Et quand vos travaux seront terminés, quand chacun aura regagné son foyer, l'esprit encore plein des splendeurs du génie humain, ne manquez pas de dire et de répéter, vous, nos chers collègues de la province, que cette République qui a dù réparer tant de désastres, qui a dù lutter jusqu'ici et qui lutte encore pour sa propre existence, vient de donner au monde un spectacle tel qu'aucune monarchie ne l'a jamais donné. Dites bien aussi que cet antagonisme entre la province et Paris, organisé dans un intérêt dynastique, que cette hostilité établie artificiellement entre les hommes d'une même nation, d'un même sang, n'existent plus. La République a fait tomber ces barrières factices il n'y a plus de provinciaux et de Parisiens, mais des patriotes qui veulent élever leur pays par la paix, l'ordre scientifique et le travail; il n'y a plus que des Français.

Au nom des habitants de Paris, je vous souhaite la plus cordiale bien

venue.

M. PERRIER

Commandant d'état-major, Membre du Bureau des longitudes,
Secrétaire général.

L'ASSOCIATION FRANÇAISE EN 1877

L'Association française est arrivée à la septième année de son existence. Après avoir visité successivement Bordeaux, Lyon, Nantes, Lille, ClermontFerrand et le Havre, elle ouvre aujourd'hui sa septième session à Paris. C'est du Congrès du Havre que j'ai d'abord à vous entretenir.
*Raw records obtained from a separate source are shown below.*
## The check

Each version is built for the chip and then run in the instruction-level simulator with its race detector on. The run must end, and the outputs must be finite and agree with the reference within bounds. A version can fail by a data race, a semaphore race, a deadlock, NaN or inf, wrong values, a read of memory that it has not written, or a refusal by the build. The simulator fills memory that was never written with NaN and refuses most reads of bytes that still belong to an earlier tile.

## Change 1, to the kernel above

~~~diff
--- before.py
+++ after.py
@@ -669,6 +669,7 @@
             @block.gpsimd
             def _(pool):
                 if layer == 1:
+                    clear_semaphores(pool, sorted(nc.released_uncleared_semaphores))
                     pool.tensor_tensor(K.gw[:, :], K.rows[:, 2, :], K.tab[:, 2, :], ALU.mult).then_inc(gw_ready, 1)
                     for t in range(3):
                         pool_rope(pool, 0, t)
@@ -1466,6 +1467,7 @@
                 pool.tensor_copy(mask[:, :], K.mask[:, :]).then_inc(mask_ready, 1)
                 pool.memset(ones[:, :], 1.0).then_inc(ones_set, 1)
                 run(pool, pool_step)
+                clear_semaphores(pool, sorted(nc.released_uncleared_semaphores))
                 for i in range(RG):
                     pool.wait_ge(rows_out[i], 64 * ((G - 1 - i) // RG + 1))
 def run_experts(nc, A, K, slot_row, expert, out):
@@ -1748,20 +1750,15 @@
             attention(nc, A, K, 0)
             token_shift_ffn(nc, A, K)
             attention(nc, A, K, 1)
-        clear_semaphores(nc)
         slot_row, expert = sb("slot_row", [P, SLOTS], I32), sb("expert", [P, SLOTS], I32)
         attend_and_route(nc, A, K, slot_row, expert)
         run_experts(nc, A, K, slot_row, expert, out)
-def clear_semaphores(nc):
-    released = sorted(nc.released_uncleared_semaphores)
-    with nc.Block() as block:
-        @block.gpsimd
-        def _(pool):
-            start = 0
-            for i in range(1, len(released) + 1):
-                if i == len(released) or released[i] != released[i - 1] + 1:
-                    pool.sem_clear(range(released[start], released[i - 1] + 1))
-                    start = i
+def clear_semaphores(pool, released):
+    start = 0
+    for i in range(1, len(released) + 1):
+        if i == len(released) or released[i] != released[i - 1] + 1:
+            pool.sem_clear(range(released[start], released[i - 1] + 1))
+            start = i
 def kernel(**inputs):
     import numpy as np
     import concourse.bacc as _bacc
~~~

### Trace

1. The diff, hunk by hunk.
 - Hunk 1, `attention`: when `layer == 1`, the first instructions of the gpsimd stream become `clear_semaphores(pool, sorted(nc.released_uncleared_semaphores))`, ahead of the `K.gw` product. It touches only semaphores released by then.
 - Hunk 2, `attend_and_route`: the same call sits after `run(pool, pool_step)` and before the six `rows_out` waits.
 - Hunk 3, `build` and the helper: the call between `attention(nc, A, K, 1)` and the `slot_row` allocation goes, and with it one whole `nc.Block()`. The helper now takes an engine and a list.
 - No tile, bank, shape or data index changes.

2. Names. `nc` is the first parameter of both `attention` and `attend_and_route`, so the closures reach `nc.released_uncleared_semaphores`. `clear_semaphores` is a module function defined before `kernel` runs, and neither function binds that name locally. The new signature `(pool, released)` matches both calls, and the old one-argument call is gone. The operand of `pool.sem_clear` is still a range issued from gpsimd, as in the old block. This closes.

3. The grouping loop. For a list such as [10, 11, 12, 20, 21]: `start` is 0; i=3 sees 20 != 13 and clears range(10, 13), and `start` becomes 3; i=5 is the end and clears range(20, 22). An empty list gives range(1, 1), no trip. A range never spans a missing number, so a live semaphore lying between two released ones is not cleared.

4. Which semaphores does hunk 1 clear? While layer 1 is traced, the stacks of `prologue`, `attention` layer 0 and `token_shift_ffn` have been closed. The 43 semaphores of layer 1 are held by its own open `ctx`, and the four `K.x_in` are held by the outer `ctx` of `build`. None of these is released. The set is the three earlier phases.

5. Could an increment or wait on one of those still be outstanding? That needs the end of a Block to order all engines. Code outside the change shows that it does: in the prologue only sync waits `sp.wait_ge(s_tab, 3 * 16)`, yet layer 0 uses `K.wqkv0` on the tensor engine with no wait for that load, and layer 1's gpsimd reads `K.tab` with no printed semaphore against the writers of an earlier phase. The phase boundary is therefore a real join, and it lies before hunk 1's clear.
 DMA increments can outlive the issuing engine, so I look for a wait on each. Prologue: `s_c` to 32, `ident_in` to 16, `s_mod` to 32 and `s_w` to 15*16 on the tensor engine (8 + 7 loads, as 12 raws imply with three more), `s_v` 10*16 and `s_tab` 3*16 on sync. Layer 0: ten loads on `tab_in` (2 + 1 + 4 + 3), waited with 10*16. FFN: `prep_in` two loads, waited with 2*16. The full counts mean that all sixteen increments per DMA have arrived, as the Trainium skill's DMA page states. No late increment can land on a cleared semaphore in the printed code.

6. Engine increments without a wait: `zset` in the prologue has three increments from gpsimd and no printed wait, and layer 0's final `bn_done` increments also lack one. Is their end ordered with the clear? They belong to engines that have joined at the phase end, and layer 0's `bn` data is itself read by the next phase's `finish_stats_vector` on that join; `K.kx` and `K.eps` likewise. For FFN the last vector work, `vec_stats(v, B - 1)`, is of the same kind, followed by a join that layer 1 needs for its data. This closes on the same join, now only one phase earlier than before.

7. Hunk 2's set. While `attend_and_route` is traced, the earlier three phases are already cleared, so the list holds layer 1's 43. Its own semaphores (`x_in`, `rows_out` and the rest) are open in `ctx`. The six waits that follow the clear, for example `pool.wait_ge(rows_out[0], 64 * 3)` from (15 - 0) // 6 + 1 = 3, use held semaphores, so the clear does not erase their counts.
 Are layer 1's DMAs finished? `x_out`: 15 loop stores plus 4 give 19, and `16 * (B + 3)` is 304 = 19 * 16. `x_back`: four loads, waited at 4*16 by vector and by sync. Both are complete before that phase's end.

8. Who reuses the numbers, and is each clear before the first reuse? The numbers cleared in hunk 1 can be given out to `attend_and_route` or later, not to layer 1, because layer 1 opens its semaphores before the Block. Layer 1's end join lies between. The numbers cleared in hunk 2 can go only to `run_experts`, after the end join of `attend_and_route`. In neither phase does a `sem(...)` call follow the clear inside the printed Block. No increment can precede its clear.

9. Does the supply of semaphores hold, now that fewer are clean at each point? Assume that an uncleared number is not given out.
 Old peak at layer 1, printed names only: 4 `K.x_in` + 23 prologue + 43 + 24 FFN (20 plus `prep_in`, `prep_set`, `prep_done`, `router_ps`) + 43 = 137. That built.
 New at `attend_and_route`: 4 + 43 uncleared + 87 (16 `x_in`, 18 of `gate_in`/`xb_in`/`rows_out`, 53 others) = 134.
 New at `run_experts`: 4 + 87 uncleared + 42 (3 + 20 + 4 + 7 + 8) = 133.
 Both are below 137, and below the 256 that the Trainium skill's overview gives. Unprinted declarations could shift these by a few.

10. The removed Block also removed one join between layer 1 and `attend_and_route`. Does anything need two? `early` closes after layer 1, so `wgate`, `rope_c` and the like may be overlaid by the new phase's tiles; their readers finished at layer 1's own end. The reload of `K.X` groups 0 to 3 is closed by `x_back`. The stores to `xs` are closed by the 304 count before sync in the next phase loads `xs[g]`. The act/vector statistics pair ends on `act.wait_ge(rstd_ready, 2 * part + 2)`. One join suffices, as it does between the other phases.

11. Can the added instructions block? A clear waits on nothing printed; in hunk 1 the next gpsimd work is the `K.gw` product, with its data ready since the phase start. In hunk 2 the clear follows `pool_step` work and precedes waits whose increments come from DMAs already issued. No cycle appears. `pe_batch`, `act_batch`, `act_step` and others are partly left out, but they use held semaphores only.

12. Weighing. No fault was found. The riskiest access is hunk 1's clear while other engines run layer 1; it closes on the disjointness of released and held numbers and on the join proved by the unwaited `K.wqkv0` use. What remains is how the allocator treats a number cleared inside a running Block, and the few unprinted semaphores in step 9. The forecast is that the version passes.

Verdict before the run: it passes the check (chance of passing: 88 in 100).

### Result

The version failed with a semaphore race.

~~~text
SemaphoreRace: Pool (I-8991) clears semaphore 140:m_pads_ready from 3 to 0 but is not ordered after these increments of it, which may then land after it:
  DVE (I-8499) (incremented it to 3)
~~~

Vous savez que nous avons trouvé au Havre l'accueil le plus cordial et l'hospitalité la plus large, grâce aux efforts du comité local, présidé par M. le docteur Lecadre, à la bonne volonté de l'administration municipale et grâce aussi à l'empressement de la population tout entière.
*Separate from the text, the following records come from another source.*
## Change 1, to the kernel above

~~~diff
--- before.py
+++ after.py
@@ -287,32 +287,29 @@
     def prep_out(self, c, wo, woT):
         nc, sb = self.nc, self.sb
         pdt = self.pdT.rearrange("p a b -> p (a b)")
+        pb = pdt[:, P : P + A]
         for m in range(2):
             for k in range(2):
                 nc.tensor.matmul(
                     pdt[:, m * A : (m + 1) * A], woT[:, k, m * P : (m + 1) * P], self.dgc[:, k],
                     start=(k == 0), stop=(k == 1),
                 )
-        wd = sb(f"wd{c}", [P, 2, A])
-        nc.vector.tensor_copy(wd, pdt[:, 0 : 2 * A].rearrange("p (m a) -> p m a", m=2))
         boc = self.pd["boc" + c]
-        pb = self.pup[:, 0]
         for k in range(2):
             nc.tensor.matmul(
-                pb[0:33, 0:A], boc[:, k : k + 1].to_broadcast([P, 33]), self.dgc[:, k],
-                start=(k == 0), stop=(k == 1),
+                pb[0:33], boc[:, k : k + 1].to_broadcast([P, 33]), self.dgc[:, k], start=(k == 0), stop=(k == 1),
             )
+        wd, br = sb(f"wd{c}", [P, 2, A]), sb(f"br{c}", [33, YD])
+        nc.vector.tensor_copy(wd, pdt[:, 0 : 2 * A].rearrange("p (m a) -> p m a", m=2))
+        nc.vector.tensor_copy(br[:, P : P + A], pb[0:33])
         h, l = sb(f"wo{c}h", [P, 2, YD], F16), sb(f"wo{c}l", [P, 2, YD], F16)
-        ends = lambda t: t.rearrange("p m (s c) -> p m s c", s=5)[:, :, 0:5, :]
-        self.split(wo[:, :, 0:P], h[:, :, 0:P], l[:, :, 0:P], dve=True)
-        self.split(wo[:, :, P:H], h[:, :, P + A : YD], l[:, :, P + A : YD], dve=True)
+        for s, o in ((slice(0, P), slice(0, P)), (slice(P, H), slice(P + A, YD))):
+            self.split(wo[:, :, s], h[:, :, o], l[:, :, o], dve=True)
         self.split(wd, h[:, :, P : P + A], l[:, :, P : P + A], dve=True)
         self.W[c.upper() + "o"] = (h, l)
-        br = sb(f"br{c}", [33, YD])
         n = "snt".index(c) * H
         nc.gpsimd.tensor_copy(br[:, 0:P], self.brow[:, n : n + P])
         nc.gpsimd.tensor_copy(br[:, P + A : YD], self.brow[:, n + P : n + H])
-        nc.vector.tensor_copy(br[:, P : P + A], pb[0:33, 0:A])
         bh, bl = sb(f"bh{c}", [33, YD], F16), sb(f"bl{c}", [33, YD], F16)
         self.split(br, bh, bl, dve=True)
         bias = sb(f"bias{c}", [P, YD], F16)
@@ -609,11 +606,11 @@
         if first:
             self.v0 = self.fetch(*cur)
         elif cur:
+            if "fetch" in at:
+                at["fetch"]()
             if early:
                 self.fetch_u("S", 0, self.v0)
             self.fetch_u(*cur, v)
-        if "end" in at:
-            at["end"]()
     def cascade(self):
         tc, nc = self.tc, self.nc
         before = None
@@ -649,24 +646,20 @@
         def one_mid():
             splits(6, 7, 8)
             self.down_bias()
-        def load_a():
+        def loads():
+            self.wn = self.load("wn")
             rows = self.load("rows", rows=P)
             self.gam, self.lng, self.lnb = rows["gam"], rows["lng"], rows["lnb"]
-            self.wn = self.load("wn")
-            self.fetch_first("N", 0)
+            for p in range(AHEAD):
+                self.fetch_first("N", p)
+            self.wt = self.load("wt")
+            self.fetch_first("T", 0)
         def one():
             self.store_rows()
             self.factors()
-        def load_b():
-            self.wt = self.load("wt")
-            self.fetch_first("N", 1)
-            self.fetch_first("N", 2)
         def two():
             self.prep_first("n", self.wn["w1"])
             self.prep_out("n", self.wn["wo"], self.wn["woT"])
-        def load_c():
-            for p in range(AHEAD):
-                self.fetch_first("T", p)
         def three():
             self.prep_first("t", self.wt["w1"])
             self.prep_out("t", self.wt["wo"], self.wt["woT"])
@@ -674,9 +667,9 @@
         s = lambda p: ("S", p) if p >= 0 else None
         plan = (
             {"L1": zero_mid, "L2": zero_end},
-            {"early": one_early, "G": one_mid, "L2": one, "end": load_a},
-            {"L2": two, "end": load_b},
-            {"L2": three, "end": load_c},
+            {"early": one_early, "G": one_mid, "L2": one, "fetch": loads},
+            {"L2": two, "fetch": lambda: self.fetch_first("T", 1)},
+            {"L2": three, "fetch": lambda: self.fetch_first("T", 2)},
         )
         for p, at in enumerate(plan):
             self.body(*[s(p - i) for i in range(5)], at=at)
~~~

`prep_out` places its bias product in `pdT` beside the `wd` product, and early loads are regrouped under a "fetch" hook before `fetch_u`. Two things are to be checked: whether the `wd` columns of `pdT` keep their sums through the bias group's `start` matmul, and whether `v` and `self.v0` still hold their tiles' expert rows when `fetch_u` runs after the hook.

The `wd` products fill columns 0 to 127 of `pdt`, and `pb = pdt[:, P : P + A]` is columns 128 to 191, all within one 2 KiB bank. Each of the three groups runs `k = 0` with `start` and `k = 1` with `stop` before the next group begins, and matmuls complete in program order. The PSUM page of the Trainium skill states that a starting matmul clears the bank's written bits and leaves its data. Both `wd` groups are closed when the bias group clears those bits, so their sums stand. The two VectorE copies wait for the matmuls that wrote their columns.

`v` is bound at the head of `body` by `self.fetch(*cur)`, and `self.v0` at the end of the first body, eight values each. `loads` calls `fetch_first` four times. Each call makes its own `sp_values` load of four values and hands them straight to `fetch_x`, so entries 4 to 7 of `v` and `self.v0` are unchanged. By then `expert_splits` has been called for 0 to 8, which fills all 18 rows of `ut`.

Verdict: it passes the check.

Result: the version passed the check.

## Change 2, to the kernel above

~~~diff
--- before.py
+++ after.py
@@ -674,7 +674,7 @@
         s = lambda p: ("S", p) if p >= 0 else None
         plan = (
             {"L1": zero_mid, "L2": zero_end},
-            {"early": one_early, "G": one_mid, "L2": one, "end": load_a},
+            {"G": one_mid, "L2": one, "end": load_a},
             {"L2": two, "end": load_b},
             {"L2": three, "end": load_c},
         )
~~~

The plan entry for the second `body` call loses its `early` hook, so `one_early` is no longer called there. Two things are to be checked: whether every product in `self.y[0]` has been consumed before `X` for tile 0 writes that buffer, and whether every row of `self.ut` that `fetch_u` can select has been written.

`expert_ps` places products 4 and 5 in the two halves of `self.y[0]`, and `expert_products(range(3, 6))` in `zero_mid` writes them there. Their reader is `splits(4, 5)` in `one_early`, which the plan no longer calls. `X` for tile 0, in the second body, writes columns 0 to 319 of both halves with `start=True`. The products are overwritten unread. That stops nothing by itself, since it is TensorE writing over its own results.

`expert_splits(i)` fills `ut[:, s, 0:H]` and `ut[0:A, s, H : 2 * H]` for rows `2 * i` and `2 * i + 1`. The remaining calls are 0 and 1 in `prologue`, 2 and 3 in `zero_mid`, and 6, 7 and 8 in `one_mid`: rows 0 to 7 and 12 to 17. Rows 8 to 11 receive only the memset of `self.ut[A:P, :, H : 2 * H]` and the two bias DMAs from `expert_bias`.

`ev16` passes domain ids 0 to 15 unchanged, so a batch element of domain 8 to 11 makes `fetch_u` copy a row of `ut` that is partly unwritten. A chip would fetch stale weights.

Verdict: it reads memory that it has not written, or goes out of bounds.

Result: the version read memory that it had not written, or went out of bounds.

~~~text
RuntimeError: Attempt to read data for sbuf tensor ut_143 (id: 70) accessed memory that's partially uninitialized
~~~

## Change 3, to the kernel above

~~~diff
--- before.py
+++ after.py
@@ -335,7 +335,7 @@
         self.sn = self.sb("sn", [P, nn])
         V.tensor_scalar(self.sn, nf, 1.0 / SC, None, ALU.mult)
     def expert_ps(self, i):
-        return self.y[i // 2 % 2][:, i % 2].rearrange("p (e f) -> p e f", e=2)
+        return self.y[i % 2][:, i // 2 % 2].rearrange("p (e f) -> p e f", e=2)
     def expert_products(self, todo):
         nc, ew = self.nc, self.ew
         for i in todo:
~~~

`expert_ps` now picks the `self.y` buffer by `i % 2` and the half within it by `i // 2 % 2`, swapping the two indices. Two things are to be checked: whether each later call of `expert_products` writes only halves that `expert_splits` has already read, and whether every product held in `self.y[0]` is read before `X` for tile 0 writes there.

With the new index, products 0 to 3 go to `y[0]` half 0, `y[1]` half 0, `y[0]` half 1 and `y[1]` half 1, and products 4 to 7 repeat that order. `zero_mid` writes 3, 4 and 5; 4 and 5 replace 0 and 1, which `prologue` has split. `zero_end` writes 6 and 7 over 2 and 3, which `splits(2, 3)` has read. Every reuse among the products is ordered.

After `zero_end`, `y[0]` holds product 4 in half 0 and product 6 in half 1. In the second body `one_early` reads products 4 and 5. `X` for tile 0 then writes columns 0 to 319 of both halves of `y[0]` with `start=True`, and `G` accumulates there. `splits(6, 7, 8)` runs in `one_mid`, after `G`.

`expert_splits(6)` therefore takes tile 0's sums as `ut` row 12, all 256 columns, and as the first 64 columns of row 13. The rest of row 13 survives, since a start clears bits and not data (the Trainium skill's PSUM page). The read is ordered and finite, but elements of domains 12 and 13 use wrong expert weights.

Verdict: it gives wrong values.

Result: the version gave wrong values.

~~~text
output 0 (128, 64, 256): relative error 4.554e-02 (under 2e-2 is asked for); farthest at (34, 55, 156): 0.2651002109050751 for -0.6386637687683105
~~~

La ville s'était pavoisée spontanément, comme aux grands jours de fête, pour recevoir notre Association; des appartements particuliers avaient été offerts à un grand nombre de membres français et de savants étrangers; le lycée nous avait ouvert ses dortoirs; la Compagnie générale transatlantique et celle des Chargeurs réunis avaient mis gracieusement à notre disposition deux grands paquebots: la Ville de Paris et le Belgrano, de sorte que, tous les membres du Congrès ont pu trouver, au Havre, une installation suffisante, quelquefois même luxueuse.
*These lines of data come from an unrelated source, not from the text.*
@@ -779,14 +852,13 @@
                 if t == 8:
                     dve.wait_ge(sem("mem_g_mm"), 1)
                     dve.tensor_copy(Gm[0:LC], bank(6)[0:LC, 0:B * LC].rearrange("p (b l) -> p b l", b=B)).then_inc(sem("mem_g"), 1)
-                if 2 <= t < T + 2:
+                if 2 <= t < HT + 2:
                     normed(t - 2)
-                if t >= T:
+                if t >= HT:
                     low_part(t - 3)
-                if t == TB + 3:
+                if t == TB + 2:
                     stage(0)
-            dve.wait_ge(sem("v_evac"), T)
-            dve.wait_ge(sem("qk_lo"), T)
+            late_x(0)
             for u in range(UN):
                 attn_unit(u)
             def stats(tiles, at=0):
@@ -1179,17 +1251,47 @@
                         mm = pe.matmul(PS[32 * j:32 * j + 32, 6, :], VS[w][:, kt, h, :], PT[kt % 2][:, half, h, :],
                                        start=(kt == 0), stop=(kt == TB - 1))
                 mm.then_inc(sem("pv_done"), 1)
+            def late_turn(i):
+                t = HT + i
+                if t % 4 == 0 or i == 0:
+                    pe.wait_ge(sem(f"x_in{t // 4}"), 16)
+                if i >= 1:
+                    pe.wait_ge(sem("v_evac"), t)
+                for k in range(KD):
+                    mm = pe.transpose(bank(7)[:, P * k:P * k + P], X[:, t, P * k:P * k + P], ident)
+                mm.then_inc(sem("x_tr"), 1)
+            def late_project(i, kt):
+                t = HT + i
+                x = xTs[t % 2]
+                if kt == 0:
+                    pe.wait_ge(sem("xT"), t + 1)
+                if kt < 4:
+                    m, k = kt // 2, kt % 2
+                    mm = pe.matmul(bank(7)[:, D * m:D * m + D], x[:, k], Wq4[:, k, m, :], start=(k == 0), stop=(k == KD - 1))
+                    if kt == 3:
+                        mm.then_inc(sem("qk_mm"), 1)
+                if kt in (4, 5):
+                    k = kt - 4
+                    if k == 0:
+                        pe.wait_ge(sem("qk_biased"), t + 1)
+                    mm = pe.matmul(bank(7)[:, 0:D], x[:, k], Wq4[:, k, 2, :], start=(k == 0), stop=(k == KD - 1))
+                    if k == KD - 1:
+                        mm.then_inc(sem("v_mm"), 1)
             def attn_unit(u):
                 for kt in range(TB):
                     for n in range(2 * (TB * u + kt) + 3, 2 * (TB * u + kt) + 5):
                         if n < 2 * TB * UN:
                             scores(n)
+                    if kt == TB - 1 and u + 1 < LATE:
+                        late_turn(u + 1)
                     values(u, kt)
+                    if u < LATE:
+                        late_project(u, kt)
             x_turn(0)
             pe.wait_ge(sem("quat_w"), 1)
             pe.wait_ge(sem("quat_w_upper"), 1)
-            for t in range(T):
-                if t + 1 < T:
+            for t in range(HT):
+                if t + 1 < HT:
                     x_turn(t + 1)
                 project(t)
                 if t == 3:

En même temps, rien n'avait été négligé pour assurer le succès des conférences, des séances générales et des séances de section, soit au théâtre, soit dans le splendide local de l'Hôtel de ville, où vous avez trouvé aussi des salles de réunion, de lecture et de correspondance.

C'est dans ces conditions favorables de préparation matérielle, sur un terrain éminemment propice à nos travaux, que s'est ouverte la session du Havre le 23 août 1877.

La séance d'ouverture fut remplie par un discours magistral de M. le président Broca, sur les races fossiles humaines de l'Europe occidentale, par une allocution vive et spirituelle de M. le maire Mazurier, par un rapport, plein d'aperçus fins et délicats et très-chaleureusement applaudi, de M. le secrétaire général Dehérain, et enfin par le compte rendu lumineux de notre trésorier, M. Georges Masson, sur la prospérité financière de l'Association.

Les travaux des sections ont commencé le lendemain 24 août. L'apparition du volume, qui en est le tableau fidèle et complet, a été retardée par la grève des ouvriers typographes de Paris. Nous n'avons pu, à notre grand regret, nous conformer cette année à l'habitude et au règlement en vous distribuant le volume avant l'ouverture de la session actuelle; mais nous espérons être bientôt en mesure de le faire remettre à chacun de vous.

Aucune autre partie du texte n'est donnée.